Once you reach the line containing "XT[1][:, 128 * (4" in the data below, restate each line word for word up to and including the one containing "## The check".

-- Opening Marker --

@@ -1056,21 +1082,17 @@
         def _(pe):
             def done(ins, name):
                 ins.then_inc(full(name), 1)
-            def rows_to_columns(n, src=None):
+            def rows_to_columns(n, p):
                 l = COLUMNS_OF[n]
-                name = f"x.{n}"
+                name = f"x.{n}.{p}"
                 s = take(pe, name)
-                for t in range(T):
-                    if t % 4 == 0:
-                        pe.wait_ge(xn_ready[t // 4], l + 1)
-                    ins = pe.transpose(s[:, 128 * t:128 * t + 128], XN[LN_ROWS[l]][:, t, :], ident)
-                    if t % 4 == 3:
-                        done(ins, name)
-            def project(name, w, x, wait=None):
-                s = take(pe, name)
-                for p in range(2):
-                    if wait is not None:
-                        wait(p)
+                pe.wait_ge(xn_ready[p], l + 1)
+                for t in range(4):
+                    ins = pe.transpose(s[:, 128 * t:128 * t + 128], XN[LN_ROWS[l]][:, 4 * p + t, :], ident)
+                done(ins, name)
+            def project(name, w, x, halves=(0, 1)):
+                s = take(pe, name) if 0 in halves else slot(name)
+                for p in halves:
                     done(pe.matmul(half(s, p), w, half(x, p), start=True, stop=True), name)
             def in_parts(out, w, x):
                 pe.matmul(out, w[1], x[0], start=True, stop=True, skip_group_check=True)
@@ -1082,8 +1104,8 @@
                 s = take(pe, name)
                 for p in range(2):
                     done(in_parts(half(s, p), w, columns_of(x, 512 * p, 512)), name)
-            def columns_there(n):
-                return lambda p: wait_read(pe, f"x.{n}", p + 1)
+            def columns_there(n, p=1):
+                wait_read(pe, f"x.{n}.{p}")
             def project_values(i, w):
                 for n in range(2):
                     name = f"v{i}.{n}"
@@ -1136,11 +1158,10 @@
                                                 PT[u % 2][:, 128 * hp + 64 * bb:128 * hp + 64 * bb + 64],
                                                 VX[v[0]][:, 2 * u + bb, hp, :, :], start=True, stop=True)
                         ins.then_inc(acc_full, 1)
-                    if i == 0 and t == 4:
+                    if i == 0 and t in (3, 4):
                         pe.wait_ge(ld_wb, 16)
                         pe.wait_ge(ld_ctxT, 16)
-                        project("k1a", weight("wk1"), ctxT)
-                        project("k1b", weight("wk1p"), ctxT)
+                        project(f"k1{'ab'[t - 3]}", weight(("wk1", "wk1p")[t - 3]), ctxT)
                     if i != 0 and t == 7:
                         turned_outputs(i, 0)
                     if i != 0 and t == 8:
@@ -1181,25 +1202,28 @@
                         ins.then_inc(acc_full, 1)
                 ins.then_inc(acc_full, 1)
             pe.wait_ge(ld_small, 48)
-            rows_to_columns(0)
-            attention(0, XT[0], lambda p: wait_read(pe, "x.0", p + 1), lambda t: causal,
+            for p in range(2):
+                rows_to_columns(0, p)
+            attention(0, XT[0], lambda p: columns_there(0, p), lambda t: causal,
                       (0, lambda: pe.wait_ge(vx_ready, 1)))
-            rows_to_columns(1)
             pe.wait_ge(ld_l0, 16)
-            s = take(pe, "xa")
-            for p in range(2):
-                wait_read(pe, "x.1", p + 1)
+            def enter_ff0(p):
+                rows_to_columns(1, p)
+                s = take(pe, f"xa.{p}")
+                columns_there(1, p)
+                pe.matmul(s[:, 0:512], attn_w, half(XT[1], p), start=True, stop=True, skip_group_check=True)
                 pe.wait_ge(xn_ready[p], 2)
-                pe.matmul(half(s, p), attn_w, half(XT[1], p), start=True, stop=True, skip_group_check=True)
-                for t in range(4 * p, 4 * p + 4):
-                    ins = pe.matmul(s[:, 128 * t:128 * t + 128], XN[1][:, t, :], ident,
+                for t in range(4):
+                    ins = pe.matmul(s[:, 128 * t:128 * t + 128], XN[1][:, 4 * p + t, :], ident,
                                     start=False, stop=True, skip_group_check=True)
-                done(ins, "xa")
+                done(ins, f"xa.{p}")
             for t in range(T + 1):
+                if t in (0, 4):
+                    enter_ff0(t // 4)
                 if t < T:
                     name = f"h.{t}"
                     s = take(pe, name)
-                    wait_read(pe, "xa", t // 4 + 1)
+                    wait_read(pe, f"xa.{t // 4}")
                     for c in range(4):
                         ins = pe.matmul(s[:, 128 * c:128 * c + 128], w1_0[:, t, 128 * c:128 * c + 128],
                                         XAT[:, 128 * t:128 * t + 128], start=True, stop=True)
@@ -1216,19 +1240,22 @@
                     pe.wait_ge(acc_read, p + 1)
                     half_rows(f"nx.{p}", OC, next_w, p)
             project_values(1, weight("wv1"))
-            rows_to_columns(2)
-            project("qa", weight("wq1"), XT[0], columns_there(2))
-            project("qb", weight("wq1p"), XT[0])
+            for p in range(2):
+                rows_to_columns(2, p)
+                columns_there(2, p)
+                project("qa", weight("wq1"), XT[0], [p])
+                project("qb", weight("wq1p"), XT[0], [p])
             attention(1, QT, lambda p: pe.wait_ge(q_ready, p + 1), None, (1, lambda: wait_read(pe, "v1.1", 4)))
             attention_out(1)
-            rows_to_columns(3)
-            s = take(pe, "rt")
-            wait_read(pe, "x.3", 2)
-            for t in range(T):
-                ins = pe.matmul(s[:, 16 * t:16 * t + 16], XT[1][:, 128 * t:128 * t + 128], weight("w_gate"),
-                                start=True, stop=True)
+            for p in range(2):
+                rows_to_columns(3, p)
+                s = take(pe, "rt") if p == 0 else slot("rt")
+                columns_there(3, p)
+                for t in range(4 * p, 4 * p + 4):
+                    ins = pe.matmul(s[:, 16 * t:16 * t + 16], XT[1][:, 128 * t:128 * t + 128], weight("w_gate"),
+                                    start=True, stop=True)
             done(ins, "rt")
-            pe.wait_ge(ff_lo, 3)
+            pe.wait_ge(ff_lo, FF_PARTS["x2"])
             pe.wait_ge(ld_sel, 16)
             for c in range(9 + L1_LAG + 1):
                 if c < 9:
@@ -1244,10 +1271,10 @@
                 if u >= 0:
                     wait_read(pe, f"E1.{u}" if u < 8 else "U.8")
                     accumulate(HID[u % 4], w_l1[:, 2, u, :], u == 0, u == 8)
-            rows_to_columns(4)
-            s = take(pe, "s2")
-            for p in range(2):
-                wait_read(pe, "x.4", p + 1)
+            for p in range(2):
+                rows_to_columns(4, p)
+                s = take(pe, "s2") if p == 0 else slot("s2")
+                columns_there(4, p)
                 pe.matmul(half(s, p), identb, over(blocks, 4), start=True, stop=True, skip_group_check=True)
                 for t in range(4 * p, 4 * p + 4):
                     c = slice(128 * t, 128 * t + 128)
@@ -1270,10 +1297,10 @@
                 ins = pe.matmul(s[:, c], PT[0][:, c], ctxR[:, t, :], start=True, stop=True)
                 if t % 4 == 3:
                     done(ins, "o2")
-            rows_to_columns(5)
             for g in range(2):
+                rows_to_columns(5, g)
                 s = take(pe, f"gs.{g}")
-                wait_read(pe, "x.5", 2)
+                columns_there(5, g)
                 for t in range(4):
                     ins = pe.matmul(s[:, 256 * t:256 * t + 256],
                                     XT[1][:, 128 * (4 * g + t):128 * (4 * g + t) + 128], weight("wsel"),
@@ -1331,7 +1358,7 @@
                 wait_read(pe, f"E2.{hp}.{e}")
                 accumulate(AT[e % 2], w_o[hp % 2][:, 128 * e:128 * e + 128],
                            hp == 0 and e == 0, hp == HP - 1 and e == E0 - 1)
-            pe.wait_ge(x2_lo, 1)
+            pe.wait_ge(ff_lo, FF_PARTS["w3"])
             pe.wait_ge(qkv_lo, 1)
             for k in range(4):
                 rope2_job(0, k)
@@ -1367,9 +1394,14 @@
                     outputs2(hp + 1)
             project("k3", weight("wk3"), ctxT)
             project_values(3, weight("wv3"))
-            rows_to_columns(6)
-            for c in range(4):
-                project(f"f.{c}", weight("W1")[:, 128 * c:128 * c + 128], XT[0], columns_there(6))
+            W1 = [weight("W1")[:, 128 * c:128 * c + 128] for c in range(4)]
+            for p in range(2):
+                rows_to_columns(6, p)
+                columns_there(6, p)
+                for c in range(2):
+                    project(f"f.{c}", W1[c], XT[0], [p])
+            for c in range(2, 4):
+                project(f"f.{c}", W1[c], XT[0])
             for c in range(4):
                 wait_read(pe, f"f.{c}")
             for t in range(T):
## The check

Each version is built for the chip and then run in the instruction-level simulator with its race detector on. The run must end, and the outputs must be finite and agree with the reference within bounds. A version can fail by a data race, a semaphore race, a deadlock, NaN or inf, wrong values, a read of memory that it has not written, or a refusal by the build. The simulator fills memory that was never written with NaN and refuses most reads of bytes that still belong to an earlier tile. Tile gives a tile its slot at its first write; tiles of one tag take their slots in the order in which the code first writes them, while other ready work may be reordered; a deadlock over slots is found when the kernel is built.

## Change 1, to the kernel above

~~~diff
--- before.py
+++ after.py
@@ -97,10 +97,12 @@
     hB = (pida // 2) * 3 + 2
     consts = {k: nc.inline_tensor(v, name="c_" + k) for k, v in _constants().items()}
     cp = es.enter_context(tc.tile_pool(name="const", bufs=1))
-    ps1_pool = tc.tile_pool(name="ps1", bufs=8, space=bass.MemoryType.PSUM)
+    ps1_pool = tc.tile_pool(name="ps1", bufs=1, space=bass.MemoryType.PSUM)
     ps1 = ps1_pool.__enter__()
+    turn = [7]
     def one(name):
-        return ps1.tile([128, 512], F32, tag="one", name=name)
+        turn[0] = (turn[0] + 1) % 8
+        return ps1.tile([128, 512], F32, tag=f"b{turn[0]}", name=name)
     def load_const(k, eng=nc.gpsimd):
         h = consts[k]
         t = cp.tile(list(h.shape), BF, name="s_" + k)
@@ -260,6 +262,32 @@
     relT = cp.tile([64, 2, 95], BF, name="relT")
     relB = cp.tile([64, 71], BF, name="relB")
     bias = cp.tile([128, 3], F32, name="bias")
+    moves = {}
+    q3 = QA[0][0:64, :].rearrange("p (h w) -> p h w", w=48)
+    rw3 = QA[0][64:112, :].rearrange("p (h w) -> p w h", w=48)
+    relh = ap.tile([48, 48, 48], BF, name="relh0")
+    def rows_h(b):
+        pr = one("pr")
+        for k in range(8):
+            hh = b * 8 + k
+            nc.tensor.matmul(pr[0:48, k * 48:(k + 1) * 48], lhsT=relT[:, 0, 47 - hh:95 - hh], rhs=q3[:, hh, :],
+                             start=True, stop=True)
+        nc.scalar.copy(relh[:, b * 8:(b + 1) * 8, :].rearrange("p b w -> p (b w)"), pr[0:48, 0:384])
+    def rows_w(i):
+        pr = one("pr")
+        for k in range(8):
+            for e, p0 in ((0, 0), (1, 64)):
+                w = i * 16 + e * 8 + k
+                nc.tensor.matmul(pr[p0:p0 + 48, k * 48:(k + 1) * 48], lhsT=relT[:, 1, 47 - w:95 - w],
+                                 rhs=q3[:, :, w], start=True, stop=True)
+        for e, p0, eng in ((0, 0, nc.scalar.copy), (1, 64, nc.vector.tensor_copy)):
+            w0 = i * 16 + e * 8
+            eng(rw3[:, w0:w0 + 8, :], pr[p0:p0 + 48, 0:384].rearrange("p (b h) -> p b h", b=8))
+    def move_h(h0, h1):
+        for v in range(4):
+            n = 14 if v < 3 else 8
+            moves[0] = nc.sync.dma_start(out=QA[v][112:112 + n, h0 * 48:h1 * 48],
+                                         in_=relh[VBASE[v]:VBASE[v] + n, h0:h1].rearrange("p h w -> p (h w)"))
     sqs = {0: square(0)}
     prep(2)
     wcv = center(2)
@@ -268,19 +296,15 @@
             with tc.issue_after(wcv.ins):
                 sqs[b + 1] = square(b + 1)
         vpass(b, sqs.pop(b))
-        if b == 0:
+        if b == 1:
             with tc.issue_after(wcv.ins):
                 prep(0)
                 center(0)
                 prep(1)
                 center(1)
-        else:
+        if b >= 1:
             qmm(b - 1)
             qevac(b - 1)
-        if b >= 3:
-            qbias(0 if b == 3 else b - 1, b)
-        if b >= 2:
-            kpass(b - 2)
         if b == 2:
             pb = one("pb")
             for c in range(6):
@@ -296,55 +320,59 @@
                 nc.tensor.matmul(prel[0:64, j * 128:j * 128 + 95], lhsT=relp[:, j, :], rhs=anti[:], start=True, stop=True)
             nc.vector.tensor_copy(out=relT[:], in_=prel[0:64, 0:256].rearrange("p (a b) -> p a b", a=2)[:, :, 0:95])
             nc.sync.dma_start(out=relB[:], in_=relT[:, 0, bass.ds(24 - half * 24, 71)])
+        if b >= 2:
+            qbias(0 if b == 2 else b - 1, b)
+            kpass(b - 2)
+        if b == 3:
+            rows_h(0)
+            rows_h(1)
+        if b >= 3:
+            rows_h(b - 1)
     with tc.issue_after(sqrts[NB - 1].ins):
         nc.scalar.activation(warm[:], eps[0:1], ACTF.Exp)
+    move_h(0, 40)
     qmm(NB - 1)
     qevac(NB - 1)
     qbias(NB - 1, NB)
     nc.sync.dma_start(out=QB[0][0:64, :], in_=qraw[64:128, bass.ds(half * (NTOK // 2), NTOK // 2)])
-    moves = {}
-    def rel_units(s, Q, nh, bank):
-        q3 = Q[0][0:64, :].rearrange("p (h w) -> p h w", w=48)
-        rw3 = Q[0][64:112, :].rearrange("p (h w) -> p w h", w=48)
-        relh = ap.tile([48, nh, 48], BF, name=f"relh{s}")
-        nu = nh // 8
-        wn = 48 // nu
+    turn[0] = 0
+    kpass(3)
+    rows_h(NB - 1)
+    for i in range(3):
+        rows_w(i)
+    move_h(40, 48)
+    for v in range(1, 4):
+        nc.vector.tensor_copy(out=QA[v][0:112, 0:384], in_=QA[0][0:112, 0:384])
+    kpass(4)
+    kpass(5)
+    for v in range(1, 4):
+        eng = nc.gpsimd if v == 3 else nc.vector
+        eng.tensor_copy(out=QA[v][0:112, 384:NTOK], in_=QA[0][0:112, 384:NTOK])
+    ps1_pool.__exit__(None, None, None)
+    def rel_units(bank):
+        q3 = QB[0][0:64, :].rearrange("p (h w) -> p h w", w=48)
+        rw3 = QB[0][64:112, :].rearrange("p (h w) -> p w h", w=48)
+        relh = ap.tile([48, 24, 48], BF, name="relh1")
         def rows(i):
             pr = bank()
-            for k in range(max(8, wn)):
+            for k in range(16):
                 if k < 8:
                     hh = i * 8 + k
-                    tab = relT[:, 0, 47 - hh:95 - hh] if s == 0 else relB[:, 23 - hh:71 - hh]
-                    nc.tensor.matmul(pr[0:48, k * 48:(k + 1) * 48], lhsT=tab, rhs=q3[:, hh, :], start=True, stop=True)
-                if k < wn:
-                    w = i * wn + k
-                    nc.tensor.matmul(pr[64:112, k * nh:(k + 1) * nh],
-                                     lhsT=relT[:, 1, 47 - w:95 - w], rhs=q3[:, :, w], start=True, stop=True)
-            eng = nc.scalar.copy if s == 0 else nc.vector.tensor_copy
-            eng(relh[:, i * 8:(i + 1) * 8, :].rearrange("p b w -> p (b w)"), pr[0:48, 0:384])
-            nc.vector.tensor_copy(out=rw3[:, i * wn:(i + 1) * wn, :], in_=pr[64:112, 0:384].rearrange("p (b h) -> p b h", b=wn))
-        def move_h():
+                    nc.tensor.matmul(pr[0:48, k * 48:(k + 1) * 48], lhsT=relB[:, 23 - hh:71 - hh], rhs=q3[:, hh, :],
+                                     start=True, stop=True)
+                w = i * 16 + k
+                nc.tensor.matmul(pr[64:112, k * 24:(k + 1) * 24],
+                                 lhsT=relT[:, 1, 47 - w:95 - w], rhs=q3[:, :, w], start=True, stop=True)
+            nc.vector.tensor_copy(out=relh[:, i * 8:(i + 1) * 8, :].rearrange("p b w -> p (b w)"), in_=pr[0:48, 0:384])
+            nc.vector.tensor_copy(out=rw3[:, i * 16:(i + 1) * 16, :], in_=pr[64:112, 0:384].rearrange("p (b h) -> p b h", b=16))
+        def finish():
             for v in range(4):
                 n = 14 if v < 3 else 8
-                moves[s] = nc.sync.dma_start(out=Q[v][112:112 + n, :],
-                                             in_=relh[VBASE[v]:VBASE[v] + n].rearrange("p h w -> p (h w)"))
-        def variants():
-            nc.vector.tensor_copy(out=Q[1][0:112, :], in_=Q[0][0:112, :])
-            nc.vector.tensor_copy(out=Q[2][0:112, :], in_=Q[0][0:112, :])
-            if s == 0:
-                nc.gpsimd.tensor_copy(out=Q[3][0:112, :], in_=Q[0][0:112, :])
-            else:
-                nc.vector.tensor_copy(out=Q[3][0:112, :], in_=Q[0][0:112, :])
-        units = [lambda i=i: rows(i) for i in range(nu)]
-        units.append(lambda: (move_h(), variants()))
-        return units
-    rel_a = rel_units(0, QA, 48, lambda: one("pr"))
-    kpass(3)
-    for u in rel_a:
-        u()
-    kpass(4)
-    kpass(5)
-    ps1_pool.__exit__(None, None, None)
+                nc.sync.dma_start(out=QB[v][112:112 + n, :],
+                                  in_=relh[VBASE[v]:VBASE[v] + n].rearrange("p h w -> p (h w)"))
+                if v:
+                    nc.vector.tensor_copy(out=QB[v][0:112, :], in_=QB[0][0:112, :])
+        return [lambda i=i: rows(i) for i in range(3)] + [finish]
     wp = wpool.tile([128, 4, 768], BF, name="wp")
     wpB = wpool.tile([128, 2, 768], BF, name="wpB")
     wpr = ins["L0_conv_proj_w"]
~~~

-- Closing Marker --

### RESPONSE
                                     XT[1][:, 128 * (4 * g + t):128 * (4 * g + t) + 128], weight("wsel"),
@@ -1331,7 +1358,7 @@
                 wait_read(pe, f"E2.{hp}.{e}")
                 accumulate(AT[e % 2], w_o[hp % 2][:, 128 * e:128 * e + 128],
                            hp == 0 and e == 0, hp == HP - 1 and e == E0 - 1)
-            pe.wait_ge(x2_lo, 1)
+            pe.wait_ge(ff_lo, FF_PARTS["w3"])
             pe.wait_ge(qkv_lo, 1)
             for k in range(4):
                 rope2_job(0, k)
@@ -1367,9 +1394,14 @@
                     outputs2(hp + 1)
             project("k3", weight("wk3"), ctxT)
             project_values(3, weight("wv3"))
-            rows_to_columns(6)
-            for c in range(4):
-                project(f"f.{c}", weight("W1")[:, 128 * c:128 * c + 128], XT[0], columns_there(6))
+            W1 = [weight("W1")[:, 128 * c:128 * c + 128] for c in range(4)]
+            for p in range(2):
+                rows_to_columns(6, p)
+                columns_there(6, p)
+                for c in range(2):
+                    project(f"f.{c}", W1[c], XT[0], [p])
+            for c in range(2, 4):
+                project(f"f.{c}", W1[c], XT[0])
             for c in range(4):
                 wait_read(pe, f"f.{c}")
             for t in range(T):
## The check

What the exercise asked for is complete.